The Doctors Lake Marina parking lot is flooded on Sept. 12, 2017.
Lindsey Kilbride
The Doctors Lake Marina parking lot is flooded on Sept. 12, 2017.

Hurricane victims don’t have to repair their homes or find new places to live alone. Hurricane Irma survivors in Florida who are getting FEMA help have many federal and state resources available to further support their recovery.

State assistance:

Florida 211

Floridians seeking information about disaster-related services and unmet needs may call Florida 211, a statewide referral service. Call 211 to find resources in your community, such as food, childcare and crisis counseling.
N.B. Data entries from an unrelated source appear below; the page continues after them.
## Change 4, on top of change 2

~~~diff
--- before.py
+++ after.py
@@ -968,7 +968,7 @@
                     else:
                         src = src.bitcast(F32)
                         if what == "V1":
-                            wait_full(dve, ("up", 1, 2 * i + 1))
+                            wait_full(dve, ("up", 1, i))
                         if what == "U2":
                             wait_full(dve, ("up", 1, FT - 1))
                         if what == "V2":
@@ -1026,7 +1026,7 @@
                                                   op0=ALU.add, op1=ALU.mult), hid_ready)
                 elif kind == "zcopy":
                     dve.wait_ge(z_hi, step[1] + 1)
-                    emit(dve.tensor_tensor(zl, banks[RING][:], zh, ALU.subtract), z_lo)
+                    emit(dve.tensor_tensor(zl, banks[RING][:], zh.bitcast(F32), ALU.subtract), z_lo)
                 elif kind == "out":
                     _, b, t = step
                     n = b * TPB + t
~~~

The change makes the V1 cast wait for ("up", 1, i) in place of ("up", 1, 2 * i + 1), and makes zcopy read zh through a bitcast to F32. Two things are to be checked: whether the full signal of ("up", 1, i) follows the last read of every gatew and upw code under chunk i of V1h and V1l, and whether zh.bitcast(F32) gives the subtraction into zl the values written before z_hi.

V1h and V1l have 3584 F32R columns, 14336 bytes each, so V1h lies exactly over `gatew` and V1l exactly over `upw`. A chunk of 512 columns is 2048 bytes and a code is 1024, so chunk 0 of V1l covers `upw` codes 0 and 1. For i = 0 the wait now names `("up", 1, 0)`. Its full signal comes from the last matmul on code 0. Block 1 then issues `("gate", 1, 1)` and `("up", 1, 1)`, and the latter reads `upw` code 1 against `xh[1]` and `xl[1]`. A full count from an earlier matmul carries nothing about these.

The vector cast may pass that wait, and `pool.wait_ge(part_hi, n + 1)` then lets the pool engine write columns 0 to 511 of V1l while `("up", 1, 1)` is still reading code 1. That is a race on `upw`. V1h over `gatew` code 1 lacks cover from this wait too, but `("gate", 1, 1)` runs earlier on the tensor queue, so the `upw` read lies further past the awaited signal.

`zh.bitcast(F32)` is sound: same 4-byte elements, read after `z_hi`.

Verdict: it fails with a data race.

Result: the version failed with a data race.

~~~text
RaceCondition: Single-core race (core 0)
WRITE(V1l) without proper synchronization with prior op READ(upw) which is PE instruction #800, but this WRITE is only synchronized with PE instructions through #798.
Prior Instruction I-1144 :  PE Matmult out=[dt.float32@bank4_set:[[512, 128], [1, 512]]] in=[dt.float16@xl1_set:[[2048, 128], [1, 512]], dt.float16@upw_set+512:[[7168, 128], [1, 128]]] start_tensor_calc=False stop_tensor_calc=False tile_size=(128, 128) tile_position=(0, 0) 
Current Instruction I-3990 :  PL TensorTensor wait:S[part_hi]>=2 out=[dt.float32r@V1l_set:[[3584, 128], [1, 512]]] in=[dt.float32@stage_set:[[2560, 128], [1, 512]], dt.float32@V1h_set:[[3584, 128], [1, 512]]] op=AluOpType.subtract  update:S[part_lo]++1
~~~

State Assistance Information Line

Call  800-342-3557 to receive information regarding Hurricane Irma recovery.

Housing Information

FEMA wants to remind Hurricane Irma survivors receiving housing help that they must continually work to return home because FEMA housing is only temporary. Federal help with hotel stays, rental assistance, travel trailers and FEMA-paid apartments are short-term solutions for survivors who are working to return home.

Florida residents who have been displaced by Hurricane Irma may search for available housing on  FloridaHousingSearch.org.

Property owners and managers can add and/or update listings of available units.  Login or call toll-free  877-428-8844 for assistance.

Legal Services: Florida Bar Association

Free legal assistance on some disaster-related issues is available to low-income disaster survivors. Call  866-550-2929 or visit  www.floridalegal.org/irma.

Services for Seniors

Florida has numerous programs and services for seniors. Details can be found on the Department of Elder Affairs website at  elderaffairs.state.fl.us/doea/programs.php.

Mental Health Services

The  Florida Department of Health works to protect, promote and improve the health of all people in Florida through integrated state, county and community efforts. There are resources available for supporting the mental and emotional health needs of children and families before, during and after a disaster. Visit www.floridahealth.gov/programs-and-services/emergency-preparedness-and-response/prepare-yourself/behavioral-health/index.html.

For People with Disabilities

The  Florida Developmental Disabilities Resources website is a resource for individuals with developmental disabilities living in or moving to the state of Florida. Its primary purpose is to help individuals with developmental disabilities find a provider who best meets their needs. Visit  www.flddresources.org.


The  Employ Florida Hurricane Irma Recovery Jobs Portal, administered by the Department of Economic Opportunity (DEO), provides links to recovery and cleanup jobs across the state. Employers may also post job openings on the site. Visit  disasterrecovery.employflorida.com/vosnet/Default.aspx.

Health and Safety

After a disaster, safety is a primary issue, as are mental and physical well-being. These two sites have information on potential health hazards and staying well:

www.floridahealth.gov and  www.ready.gov/health-safety-guidelines.

Florida Businesses

Florida Virtual Business Emergency Operations Center provides information and resources for registered businesses impacted by a disaster, including news and what to do after a disaster. Businesses may also share the extent of damage they suffered. Visit  www.flvbeoc.org.

Florida Division of Emergency Management

The state of Florida’s Division of Emergency Management official  portal for businesses provides a toolkit of information to help prepare for and recover from disasters. Visit  www.floridadisaster.org/dem.

Federal Assistance:

U.S. Department of Housing and Urban Development (HUD)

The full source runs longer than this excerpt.